The CEO of the largest US gold mining company Newmont Mining estimates that the price of gold in 2013 may increase to US dollars 2,550.
In November 2012, Deutsche Bank updated its forecast on the gold price to US$ 2,000.- by next year, i.e. 2013. Credit Suisse expects a gold price of US$ 1,840.- in 2013, while in October 2012 private bank Coutts predicted gold prices to reach US$ 2,000.- in the coming months.

Outlook on Gold 2013 and beyond

The diversity of analyst predictions with regard to the gold price in 2013 and the following years mirrors the uncertainties in the global markets.
An interesting fact about gold is that it often performs well in scenarios of deflation (for instance driven by global debt reductions) but also in scenarios with higher than usual inflation rates (which could potentially occur as public debt level increases further).
Gold therefore tends to perform positively in times of economic uncertainties as well as in acute crises. Unfortunately, the global financial problems are not yet sorted out. Some credible commentators expect several more years of uncertainty and painful deleveraging, which could end only when we are approaching the next decade.
Thus, in the foreseeable future a moderate allocation to gold will remain the imperative for many investors and could result in a positive trend of the gold price 2013 and beyond. Portfolio diversification, i.e. the allocation of funds to different asset classes and investments, should remain an imperative for safety-orientated investors over the coming years.
As with every investment, fees are a key performance driver to be considered when investing in gold. Vaulted gold, i.e. gold stored in professional vaults, can offer investors outright gold ownership at reasonable fees combined with high liquidity and safety. Investors would be well advised to compare gold investments.
[Last update: January 6th, 2013]

Recommended For You:



21 Comments to Gold 2013 – What is the trend for the gold price in 2013 and beyond?

  1. sandeep garg wrote:
    i think that gold should have rang bound 1650$ to 1825$ in first and second qtr and also very gambling in 2013.

  2. Gold Finger wrote:
    Now that the election is over and Barack Obama is our president for the next four years, gold prices will definetly be on the rise.
    1.) Captial gains will be going up come Jan 2013 meaning there will be a huge sell off. Stocks will go down gold will go up.
    2.) The president is estimated to increase the deficit by another 4 trillion dollars. The bigger our deficit the higher gold will revalue itself.
    3.) The president’s spending may cause China to stop investing in the dollar and form a new currency with the Central Banks which would deplete the value of the dollar.

  3. Hamid wrote:
    i agree with Jonathon but not at $1000 an ounce by end of 2013 , maybe around 1200-1400. But there is another section that banks looking to create more oscillation to make more liquidity in the Gold market . So I think the next year will be very interesting as well risky for gold market . we must be ready to see the gold price at the range of $1200 – 2800 an ounce in 2013. Gold market is a gamble in 2013…

  4. Mehmood wrote:
    I believe the Gold will not cross the 1800 main resistance till year end 12. Gold will bounce back to level 1840 – 1870 in the begging of next year and then will drop down to 1600 level in the mid of next year. The price in 3 or 4th Quarter 2013 depend on the US unemployment rate and further QE etc which will set the direction for the Gold to either retest 2011 High or to remain Range Bound.

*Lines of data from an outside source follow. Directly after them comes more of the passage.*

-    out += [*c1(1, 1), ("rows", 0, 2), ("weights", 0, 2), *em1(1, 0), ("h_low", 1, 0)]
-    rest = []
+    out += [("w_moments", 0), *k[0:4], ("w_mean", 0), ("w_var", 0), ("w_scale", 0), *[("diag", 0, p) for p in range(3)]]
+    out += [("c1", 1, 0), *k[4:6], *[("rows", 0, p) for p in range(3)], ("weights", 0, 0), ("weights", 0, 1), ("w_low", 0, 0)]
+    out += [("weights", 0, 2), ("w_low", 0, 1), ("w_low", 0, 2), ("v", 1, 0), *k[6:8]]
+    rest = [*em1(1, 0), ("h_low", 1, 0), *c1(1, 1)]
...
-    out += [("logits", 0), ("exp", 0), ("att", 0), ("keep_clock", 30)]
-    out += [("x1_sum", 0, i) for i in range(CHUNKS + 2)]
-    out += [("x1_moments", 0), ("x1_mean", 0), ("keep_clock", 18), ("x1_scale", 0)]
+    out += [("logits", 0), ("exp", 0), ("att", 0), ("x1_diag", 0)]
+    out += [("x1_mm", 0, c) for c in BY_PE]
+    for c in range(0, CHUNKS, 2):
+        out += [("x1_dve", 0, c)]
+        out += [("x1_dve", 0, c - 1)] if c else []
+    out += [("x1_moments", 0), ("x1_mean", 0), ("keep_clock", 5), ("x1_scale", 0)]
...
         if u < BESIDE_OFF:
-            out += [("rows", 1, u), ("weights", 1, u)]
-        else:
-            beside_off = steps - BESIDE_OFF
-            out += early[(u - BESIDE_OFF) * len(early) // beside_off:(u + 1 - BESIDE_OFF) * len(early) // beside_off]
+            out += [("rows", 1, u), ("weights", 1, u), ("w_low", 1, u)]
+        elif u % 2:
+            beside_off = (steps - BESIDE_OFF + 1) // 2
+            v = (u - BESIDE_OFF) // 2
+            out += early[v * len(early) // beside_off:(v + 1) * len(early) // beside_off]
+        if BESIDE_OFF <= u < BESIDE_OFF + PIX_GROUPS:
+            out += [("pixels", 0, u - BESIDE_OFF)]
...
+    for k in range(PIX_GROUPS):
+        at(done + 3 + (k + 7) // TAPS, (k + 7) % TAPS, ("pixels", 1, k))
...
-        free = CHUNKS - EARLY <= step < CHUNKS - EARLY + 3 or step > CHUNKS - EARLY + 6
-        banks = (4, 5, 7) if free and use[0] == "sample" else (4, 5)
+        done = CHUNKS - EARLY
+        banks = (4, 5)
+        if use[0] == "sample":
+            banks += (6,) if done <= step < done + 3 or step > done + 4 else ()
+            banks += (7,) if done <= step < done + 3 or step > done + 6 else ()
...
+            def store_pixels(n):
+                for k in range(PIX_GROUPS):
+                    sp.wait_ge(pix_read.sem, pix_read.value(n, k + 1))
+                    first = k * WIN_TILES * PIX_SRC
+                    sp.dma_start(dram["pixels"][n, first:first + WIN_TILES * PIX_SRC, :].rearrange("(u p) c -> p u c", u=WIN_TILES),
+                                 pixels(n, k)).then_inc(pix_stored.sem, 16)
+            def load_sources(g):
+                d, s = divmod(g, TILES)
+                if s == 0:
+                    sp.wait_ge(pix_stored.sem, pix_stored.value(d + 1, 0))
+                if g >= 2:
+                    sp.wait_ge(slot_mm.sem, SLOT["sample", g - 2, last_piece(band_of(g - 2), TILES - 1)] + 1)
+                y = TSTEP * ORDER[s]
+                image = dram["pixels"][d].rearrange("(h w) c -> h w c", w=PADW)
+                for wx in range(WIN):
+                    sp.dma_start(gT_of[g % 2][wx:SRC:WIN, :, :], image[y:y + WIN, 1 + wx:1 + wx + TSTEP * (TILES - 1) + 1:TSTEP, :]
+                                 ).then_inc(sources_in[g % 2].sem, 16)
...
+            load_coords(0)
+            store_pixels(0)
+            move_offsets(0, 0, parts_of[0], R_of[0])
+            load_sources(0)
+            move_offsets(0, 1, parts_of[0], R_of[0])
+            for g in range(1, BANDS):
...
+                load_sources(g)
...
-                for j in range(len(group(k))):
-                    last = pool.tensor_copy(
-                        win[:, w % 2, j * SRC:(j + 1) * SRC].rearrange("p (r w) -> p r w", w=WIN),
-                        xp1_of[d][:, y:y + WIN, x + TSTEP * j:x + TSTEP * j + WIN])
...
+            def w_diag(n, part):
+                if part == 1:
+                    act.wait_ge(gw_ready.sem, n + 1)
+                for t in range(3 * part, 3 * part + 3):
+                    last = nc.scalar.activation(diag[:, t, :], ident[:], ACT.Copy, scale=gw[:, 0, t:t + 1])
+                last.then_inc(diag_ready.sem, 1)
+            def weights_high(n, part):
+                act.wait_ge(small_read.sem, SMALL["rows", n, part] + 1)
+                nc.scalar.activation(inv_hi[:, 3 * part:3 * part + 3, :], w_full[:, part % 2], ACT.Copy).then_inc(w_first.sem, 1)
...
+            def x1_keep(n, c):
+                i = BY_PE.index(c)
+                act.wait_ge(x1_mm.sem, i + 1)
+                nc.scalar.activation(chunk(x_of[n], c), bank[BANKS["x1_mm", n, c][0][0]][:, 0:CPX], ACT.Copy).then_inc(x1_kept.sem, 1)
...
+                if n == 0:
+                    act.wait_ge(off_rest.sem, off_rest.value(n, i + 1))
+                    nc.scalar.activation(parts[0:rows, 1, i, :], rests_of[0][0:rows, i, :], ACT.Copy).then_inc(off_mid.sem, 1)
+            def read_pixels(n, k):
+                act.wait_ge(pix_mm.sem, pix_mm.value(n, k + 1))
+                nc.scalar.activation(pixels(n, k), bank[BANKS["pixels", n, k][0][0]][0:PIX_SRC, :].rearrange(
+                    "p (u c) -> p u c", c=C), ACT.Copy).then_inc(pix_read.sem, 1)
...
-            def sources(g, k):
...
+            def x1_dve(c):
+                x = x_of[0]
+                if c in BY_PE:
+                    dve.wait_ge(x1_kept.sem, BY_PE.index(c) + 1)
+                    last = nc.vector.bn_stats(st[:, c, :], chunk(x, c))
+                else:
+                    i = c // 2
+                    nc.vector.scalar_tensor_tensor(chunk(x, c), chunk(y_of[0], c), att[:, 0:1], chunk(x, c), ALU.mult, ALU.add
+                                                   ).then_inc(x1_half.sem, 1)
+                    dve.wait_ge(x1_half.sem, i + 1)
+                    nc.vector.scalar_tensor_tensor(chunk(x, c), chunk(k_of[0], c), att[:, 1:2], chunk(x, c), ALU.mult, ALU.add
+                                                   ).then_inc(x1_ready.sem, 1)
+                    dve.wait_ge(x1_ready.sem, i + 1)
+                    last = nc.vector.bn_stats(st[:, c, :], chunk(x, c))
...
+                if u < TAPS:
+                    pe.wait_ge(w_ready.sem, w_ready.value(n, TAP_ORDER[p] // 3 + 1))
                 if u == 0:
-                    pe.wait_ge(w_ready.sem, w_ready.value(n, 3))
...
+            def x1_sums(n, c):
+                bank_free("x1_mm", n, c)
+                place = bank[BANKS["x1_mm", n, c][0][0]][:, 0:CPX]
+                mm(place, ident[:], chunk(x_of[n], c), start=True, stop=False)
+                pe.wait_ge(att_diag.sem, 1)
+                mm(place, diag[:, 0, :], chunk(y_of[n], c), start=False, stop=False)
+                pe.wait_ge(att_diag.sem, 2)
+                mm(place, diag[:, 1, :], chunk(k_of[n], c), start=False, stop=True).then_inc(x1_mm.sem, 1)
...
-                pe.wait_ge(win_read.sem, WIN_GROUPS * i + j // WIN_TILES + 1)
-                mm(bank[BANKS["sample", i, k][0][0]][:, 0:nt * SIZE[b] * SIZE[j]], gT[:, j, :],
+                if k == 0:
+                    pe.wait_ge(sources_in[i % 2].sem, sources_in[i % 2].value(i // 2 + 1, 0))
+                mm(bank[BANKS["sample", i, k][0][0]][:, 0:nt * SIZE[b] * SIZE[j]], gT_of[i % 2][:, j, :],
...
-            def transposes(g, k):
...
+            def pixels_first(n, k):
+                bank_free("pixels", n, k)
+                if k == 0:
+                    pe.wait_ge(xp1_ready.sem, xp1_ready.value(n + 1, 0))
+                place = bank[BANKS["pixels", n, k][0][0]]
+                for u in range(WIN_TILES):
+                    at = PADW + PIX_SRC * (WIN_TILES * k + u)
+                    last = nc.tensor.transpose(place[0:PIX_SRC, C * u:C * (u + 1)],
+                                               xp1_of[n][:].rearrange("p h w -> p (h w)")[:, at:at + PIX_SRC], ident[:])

  5. Trustable Gold wrote:
    According to the median of 16 gold price forecasts compiled by Bloomberg, the price of gold will rise every quarter in 2013 and average US$ 1,925oz in the last quarter of that year.

  6. Jonathon wrote:
    Look at the predictions early in 2012 they say gold at 2,000 an ounce by years end and they are ALL WRONG .. with the govt of the US back into office the ptrediction now is a massive depression mid to late 2013 due to unemployment production falling off and deficit in the clouds, Strangely gold prices will fall because of lack of money and no buyers ..gold will be at 1000 an ounce by end of 2013.

  7. Another Chris wrote:
    “A sale of the reserves would have no significant impact on the public debt of the United States but further undermine trust in the U.S. Dollar.”
    At today’s prices. A statement by central banks that they stand ready to buy gold at $60,000/oz would take that 3% coverage to 100% coverage and balance the CB balance sheet. The treasury and central bank can then net out the difference, and reset to zero.
    There are few immediate consequences* to this action as gold is not use for any useful purpose in society.
    * Besides not resolving the root cause.
    This is the likely resolution to the problem as it’s the past of least resistance. I expect this to as the ‘next line of defense’ in a Lehman type event in the future.

  8. Nazmi wrote:
    In light of the fall of the PIIGS, i think, gold price will stabilise at around USD 1800, and will start to reach USD 1900 once Spain declare that it needs financial help from the EU.
    The China argument is interesting. But i think China is embracing capitalism so much that it just want to create wealth no matter what, holding wealth values (i.e commodities) are last in their minds.

  9. gold account wrote:
    Gold price forecasts for 2011 through 2013 were recently reduced by troubled French Bank, BNP Paribas , following the recent volatility in gold price valuations. In the near term, a further correction in the gold price may be warranted with physical gold sales and investment redemptions being realized to offset losses in other asset classes. Over a medium to longer term investment horizon, Precious Metals Research Analyst Anne-Laure Tremblay remains optimistic, “We see the gold price peaking in 2013, as the market starts to anticipate monetary tightening in the United States, but do not expect a sharp fall thereafter.” BNP Paribas reduced its near term outlook on gold prices to average $1,730 per troy ounce in the fourth quarter, down from its earlier estimate of $2,170 per troy ounce and further reducing its target 2012 gold price forecast to $1,950 per troy ounce.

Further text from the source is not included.